MSNBC wrong on Ryan stance
Republican vice-presidential nominee Ryan Paul recently told Fox News' Brit Hume that, politically speaking, he grew up on Ayn Rand, particularly her novels. Ryan lauded Atlas Shrugged for making the moral case for capitalism but expressed his disagreement with Rand's philosophy, known as Objectivism, mainly on religious grounds, noting its atheistic foundation.
In no time, MSNBC's Lawrence O'Donnell cynically reported Ryan's comments, juxtaposing them with claims by the congressman, as recent as 2009, that Rand's philosophy, in fact, merited praise and emulation. How, O'Donnell rhetorically asked, could Ryan be so opposed to the Objectivist philosophy in August 2012 when he was heard telling the Atlas Society in 2005 that Ayn Rand was a reason he got involved in politics in the first place?

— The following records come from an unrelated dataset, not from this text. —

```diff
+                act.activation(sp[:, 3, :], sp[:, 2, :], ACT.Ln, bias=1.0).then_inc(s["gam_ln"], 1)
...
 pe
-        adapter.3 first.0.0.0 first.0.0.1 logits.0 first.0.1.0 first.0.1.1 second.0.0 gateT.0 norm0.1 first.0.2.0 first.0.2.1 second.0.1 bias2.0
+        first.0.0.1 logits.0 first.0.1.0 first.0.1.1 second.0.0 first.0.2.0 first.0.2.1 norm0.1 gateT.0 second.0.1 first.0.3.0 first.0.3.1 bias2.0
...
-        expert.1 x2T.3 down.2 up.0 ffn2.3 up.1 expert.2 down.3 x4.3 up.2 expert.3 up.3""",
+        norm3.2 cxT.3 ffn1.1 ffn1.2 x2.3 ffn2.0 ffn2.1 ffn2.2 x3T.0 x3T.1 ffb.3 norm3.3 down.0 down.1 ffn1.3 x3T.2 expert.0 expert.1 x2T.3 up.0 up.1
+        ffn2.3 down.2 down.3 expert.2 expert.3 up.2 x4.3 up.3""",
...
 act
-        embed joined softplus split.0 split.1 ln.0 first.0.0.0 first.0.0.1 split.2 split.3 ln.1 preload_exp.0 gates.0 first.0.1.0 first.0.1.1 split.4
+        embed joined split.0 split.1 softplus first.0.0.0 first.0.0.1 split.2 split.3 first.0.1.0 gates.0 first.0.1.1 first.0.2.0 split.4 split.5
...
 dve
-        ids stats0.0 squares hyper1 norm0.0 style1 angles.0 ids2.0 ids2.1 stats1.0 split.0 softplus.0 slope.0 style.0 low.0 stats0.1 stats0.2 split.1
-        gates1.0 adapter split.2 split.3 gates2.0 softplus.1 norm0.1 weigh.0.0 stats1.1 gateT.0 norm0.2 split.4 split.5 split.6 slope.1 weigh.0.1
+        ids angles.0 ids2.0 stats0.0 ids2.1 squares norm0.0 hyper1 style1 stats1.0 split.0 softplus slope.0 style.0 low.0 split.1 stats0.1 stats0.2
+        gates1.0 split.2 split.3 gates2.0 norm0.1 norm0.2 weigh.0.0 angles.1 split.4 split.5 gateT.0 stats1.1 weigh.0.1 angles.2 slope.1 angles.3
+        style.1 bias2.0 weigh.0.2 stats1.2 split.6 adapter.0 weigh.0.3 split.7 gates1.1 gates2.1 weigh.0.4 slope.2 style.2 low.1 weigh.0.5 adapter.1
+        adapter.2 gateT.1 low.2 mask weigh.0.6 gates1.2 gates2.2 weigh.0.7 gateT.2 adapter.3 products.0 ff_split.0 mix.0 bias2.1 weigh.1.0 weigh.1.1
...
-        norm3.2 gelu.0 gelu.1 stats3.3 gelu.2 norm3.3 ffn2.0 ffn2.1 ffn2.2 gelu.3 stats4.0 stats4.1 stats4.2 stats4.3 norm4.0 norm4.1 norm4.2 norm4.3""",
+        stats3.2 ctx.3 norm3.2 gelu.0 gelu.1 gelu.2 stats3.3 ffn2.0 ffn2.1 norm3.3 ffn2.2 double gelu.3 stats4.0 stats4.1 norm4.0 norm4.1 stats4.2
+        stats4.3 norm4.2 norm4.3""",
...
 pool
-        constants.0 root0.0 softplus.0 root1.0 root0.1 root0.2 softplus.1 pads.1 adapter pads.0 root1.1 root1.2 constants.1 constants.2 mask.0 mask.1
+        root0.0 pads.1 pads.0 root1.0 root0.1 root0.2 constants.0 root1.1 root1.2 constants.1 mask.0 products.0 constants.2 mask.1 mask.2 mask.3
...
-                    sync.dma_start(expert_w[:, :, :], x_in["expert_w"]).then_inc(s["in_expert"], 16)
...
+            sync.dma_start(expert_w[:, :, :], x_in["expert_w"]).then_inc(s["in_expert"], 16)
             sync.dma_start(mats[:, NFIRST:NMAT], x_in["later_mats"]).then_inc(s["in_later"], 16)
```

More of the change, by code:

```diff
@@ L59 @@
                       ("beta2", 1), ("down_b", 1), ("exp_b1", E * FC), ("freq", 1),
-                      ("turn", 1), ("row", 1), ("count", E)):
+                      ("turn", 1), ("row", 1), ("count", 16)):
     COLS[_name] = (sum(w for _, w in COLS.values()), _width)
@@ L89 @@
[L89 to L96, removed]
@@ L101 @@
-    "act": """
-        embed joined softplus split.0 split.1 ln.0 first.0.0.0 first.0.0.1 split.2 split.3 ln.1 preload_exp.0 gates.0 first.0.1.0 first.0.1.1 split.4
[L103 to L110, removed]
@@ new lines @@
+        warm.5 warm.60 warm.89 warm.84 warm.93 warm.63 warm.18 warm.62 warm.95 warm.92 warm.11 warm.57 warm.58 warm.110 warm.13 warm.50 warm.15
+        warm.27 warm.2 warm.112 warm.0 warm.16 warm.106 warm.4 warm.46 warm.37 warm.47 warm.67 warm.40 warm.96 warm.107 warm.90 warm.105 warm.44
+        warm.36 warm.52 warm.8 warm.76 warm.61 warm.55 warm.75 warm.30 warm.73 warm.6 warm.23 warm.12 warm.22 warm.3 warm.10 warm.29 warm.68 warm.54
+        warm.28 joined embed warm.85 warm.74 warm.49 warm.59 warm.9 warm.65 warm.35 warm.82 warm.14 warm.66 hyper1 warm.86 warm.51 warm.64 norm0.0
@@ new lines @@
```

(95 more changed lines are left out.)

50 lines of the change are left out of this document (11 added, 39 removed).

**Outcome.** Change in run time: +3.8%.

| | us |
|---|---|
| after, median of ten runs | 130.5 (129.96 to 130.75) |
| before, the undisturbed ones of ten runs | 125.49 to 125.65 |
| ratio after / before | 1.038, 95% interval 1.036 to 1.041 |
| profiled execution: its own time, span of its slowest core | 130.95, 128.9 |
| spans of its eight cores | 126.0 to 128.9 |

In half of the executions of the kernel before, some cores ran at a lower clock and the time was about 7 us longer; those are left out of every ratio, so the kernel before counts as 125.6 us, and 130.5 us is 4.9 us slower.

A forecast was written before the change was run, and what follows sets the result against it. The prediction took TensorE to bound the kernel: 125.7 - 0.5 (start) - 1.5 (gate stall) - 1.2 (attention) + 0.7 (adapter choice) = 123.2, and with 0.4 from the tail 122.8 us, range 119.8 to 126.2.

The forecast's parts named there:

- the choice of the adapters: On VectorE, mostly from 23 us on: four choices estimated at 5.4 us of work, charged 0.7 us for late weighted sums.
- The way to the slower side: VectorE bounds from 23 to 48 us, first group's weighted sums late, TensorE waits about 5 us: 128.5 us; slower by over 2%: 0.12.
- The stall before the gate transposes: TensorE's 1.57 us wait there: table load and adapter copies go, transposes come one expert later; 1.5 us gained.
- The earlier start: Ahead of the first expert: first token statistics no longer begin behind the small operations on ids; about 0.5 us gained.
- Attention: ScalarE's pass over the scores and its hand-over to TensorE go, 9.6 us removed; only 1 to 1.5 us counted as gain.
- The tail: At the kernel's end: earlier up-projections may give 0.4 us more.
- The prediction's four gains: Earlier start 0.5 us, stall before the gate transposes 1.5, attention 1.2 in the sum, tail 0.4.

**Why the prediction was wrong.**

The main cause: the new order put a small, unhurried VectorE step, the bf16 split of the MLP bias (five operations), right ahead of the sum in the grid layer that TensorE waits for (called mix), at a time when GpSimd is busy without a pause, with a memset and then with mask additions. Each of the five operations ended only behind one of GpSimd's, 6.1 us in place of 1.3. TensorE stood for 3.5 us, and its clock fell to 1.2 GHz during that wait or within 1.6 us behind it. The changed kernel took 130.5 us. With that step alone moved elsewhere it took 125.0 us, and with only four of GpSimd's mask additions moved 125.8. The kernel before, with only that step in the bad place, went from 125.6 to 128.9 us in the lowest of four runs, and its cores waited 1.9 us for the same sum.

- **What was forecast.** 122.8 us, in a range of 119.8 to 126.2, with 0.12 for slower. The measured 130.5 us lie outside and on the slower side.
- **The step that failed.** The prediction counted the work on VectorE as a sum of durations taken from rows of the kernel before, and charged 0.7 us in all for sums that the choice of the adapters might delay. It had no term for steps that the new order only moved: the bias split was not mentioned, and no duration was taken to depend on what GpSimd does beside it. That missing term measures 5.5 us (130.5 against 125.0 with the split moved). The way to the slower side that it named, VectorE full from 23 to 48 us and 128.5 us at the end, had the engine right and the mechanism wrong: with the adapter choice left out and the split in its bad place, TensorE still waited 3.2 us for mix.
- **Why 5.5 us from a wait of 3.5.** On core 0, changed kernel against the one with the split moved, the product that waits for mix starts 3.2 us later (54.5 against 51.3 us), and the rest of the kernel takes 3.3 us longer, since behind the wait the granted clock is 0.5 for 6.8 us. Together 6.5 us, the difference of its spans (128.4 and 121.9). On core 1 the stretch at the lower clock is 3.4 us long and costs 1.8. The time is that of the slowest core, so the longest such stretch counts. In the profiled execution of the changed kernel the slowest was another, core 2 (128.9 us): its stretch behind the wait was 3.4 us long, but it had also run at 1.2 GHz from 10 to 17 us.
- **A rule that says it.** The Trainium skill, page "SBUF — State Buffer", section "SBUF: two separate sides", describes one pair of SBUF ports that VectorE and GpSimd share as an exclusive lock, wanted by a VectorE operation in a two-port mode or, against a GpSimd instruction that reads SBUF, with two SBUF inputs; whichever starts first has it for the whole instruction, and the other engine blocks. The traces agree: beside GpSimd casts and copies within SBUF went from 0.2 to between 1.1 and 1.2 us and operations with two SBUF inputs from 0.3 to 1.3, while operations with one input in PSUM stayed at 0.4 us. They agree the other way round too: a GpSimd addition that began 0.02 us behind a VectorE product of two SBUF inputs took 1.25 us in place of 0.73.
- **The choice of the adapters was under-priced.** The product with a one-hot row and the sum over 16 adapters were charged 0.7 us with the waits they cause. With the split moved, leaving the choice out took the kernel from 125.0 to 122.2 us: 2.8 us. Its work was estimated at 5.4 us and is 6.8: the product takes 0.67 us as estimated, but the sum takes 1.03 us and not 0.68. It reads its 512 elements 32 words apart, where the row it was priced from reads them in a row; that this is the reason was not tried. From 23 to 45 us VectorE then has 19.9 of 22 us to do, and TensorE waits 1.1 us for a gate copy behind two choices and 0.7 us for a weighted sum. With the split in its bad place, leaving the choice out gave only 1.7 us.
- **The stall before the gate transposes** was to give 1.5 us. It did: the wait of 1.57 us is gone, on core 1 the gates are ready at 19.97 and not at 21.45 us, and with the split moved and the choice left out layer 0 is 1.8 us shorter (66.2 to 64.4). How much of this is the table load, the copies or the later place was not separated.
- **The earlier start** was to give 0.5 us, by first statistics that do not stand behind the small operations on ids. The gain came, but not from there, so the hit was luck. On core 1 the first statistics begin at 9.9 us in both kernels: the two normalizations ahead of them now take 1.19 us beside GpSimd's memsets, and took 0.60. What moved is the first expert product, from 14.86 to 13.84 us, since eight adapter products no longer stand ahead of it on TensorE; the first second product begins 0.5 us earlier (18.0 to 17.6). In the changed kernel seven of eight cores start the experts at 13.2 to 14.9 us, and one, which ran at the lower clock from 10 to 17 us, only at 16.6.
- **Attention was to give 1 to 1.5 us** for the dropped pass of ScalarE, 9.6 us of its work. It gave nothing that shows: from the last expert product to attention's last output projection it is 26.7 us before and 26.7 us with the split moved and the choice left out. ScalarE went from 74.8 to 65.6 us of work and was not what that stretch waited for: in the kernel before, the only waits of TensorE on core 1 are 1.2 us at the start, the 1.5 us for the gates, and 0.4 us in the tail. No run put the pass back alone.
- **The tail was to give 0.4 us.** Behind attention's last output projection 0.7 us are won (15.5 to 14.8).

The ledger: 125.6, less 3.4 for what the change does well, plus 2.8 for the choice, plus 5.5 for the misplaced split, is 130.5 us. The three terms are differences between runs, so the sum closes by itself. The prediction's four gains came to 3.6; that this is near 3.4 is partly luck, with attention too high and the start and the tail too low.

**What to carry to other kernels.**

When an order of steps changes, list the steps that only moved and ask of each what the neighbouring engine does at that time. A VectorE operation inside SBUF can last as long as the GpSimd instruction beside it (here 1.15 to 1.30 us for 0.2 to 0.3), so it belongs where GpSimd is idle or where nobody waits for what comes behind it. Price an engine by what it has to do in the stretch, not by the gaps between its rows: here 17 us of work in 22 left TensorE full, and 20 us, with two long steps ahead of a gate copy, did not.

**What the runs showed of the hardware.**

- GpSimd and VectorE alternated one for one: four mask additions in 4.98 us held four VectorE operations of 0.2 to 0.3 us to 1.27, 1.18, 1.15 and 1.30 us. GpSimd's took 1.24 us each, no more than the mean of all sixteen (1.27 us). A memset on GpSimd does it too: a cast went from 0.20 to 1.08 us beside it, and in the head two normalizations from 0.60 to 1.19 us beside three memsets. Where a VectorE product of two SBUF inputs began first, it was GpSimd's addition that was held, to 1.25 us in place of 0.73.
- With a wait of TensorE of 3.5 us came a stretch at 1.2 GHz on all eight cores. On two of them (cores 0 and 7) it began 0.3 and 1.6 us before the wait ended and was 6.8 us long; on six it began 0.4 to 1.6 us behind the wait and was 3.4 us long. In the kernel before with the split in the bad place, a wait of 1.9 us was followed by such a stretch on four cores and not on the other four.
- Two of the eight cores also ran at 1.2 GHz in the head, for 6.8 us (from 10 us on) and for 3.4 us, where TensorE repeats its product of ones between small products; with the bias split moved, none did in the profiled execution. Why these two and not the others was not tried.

O'Donnell chided Brit Hume and Fox News for failing to grill Ryan on his supposed inconsistency (having your journalistic integrity questioned by MSNBC is surely akin to - too easy, fill in your own punchline here). But Ryan, according to the tone of MSNBC, is not merely disingenuous, as is the wont of even the best politicians, his denial of Ayn Rand masks his secret regard for a cult-like figure of whom he thinks the American people would be afraid. O'Donnell submits that conservatives would be outraged if a Democratic politician was not grilled on his affection for a "Russian atheist."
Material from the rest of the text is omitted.